The Digital Reader brings us an escape from the box. Guest writer Matt Blind, in a piece originally published at Rocket Bomber in 2012 and now updated, suggests that as it stands, Barnes & Noble (whose outlook continues bad to dire) has both too much and too little: too many stores, too few books. He suggests their best way forward is not their plan to open smaller, cuter stores. Salvation he suggests is to be found in consolidation. With 10 massive stores located in Orlando, Atlanta, Chapel Hill, Philadelphia, Boston, Columbus, Chicago, San Diego, San Jose, and Portland they would be able to serve a large proportion of the US population. In this context massive means massive. Practically every book anyone might want would be there in each mega-store, and, if customers don’t want to go there and pick up the book after phoning in to check availability, 220,000,000 of them would be within 1-day delivery range of these 10 store/distribution centers.

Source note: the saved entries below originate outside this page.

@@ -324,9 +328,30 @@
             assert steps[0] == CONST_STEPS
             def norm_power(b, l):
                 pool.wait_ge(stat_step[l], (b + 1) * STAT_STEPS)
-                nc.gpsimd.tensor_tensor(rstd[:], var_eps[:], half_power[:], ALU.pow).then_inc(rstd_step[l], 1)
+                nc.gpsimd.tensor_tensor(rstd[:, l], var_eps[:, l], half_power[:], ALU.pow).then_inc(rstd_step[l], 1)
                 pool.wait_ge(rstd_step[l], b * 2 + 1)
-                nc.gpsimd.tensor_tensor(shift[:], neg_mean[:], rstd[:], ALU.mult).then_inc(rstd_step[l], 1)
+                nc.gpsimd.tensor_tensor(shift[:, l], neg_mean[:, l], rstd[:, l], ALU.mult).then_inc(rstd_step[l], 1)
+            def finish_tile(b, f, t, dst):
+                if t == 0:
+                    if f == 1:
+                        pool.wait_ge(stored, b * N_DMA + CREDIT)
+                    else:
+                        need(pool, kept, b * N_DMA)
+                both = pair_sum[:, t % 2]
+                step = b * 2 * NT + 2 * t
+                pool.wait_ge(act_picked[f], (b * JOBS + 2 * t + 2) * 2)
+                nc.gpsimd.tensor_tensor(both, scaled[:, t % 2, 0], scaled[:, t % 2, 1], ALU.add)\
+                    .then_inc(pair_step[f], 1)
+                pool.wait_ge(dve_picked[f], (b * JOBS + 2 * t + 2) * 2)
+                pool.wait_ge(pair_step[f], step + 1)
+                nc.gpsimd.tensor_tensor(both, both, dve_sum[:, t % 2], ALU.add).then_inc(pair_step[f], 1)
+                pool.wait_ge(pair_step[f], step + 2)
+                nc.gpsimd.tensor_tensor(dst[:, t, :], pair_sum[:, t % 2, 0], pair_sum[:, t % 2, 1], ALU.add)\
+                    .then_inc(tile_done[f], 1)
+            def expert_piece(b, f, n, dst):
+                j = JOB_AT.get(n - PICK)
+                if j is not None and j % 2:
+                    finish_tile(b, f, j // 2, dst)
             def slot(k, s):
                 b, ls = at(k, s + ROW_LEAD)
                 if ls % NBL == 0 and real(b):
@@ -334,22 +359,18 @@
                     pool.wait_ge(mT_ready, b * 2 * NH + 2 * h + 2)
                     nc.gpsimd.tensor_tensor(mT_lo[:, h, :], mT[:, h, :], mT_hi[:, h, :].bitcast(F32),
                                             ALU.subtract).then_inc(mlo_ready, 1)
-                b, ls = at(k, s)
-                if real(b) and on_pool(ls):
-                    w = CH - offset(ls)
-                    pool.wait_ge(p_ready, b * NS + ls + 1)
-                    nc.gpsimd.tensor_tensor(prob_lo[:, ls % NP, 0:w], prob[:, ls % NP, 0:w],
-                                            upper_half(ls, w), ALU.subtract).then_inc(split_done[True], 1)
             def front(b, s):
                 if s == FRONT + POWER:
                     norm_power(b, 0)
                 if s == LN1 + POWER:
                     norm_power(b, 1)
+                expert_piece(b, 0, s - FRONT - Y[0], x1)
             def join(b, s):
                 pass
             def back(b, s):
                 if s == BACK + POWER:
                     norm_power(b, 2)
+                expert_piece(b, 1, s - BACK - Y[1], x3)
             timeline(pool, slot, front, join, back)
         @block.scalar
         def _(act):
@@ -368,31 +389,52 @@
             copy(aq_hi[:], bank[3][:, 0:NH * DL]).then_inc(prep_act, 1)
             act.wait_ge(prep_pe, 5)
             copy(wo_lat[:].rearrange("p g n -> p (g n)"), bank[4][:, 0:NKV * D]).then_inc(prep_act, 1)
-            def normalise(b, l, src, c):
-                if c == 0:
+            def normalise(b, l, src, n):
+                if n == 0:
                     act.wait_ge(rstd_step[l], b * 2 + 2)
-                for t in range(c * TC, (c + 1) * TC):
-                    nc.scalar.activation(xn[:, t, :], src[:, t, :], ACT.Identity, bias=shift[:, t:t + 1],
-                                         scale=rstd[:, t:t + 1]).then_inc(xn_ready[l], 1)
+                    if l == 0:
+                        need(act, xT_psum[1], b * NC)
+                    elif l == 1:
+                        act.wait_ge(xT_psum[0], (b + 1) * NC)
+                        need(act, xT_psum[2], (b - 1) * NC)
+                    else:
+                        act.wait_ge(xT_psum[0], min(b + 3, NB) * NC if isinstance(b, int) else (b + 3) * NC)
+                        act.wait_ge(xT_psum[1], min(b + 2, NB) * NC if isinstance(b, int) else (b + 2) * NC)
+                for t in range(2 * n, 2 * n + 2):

This may sound like Amazon opening up the front doors of their distribution centers and allowing individual customers to drop by and pick up and pay for the book they want. Of course Amazon didn’t chose the locations of their distribution centers with any such plan in mind, so they are not exactly in ideal retail locations*. However that Mr Blind’s plan is a good idea may be confirmed by Amazon’s opening of more bricks-and-mortar stores. I do think that the only way to get a piece of the business of one-day-delivery book sales is to give it a try. B & N can just quietly fade away, or they can give it the good old college try and attempt to get a bit of the big-box-book business.

Independent bookstores are another kettle of fish: more boutique than H & M or Zara’s. The difference between Amazon and the independent bookstores might be seen as analogous to the difference between big trade publishing, and small independent publishers. You can’t do both well. Barnes & Noble needs to jump one way or the other: going back to being a small independent bookstore on 4th Avenue isn’t an option.

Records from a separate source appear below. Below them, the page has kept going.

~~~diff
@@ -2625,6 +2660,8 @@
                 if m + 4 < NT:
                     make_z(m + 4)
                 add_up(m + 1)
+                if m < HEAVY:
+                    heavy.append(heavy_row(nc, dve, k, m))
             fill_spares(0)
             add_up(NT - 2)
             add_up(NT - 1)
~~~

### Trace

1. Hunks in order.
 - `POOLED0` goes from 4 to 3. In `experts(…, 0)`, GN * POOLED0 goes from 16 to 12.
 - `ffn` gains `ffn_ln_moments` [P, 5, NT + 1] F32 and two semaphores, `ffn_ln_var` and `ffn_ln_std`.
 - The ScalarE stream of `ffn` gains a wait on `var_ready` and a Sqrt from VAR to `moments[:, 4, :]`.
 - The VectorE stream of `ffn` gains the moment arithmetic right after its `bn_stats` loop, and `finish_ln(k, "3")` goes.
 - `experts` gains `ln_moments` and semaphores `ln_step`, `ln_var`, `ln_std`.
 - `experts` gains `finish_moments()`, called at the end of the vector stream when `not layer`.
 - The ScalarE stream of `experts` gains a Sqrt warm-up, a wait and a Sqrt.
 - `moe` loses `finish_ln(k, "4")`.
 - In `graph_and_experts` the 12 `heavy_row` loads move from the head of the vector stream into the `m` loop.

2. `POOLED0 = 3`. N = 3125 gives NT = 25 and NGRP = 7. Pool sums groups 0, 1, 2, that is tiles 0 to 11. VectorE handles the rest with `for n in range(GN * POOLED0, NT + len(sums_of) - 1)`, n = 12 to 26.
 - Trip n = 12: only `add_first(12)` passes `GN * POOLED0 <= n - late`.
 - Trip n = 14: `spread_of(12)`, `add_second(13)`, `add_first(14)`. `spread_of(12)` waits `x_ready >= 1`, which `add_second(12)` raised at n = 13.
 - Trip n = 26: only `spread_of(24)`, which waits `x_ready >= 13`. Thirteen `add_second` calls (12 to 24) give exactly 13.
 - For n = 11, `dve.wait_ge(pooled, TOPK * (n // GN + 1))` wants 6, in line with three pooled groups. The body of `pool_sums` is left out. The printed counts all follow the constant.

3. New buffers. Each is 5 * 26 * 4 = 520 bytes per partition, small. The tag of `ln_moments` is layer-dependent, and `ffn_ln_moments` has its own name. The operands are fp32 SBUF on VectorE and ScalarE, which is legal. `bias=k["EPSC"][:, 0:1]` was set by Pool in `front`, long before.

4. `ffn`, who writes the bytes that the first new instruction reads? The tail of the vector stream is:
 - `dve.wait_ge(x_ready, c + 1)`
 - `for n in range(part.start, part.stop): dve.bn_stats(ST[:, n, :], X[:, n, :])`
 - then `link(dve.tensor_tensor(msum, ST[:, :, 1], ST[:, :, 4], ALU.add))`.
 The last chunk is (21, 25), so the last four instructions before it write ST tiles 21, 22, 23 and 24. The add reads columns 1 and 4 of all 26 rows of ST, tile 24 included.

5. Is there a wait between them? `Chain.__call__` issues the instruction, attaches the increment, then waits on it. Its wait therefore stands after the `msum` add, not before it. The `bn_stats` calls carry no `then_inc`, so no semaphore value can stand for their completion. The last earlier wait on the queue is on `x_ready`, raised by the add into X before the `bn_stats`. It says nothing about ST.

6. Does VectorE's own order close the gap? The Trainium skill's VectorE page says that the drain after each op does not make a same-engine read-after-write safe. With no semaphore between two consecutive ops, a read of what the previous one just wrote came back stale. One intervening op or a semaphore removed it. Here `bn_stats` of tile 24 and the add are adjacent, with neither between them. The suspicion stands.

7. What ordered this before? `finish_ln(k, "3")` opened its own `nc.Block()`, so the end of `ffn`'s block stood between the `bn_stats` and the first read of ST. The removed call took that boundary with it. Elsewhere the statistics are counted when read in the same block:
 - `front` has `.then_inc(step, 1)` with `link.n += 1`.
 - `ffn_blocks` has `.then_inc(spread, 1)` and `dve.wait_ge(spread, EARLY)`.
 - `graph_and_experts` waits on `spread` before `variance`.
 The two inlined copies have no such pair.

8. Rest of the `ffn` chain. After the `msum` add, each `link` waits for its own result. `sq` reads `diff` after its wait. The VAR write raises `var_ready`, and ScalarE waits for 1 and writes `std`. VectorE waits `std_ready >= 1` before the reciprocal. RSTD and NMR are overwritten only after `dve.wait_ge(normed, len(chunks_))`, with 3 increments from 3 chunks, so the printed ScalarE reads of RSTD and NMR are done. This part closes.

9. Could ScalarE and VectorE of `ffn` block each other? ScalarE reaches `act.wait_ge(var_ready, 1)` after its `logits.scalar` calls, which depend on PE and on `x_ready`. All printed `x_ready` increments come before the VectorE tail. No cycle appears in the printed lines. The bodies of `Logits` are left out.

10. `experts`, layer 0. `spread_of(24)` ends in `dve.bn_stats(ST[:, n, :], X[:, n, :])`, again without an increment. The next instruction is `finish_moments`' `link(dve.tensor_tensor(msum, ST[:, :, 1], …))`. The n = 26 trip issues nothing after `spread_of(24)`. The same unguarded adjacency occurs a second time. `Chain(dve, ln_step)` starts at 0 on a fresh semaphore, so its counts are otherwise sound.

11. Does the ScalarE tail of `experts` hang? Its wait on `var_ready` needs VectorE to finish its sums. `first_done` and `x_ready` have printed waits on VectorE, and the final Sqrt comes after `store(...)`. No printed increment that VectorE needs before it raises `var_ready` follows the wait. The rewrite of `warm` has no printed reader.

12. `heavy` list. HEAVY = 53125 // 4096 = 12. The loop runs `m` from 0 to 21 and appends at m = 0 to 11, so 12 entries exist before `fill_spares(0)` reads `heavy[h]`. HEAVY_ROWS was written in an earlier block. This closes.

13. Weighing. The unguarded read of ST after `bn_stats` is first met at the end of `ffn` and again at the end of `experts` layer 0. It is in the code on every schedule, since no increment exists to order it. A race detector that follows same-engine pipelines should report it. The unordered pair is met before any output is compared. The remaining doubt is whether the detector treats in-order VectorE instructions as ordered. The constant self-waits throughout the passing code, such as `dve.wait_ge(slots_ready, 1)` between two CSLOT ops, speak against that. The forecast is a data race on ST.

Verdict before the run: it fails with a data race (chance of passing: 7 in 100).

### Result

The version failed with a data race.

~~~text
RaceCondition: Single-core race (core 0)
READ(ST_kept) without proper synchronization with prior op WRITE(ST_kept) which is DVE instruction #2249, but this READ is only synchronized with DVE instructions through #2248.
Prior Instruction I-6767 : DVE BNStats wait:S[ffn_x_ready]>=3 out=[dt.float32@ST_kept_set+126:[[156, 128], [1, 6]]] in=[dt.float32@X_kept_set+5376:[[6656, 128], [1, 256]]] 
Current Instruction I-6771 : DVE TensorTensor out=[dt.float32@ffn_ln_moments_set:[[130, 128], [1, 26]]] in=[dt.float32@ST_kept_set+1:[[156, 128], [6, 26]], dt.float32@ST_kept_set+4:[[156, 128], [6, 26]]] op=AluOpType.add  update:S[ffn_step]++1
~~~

I pause to wonder who it is who’d get to fund the massive inventory cost these massive Barnes & Noble stores would incur. My pause isn’t long though: the answer is obviously the publishers. As we all know publishers are not interested in money, and in any case have tons of it. The charitable opportunity to fill up 10 giant warehouses around the country is just the cash drain any publisher will welcome with open arms! Despite my sarcasm, I have no doubt that something can be worked out.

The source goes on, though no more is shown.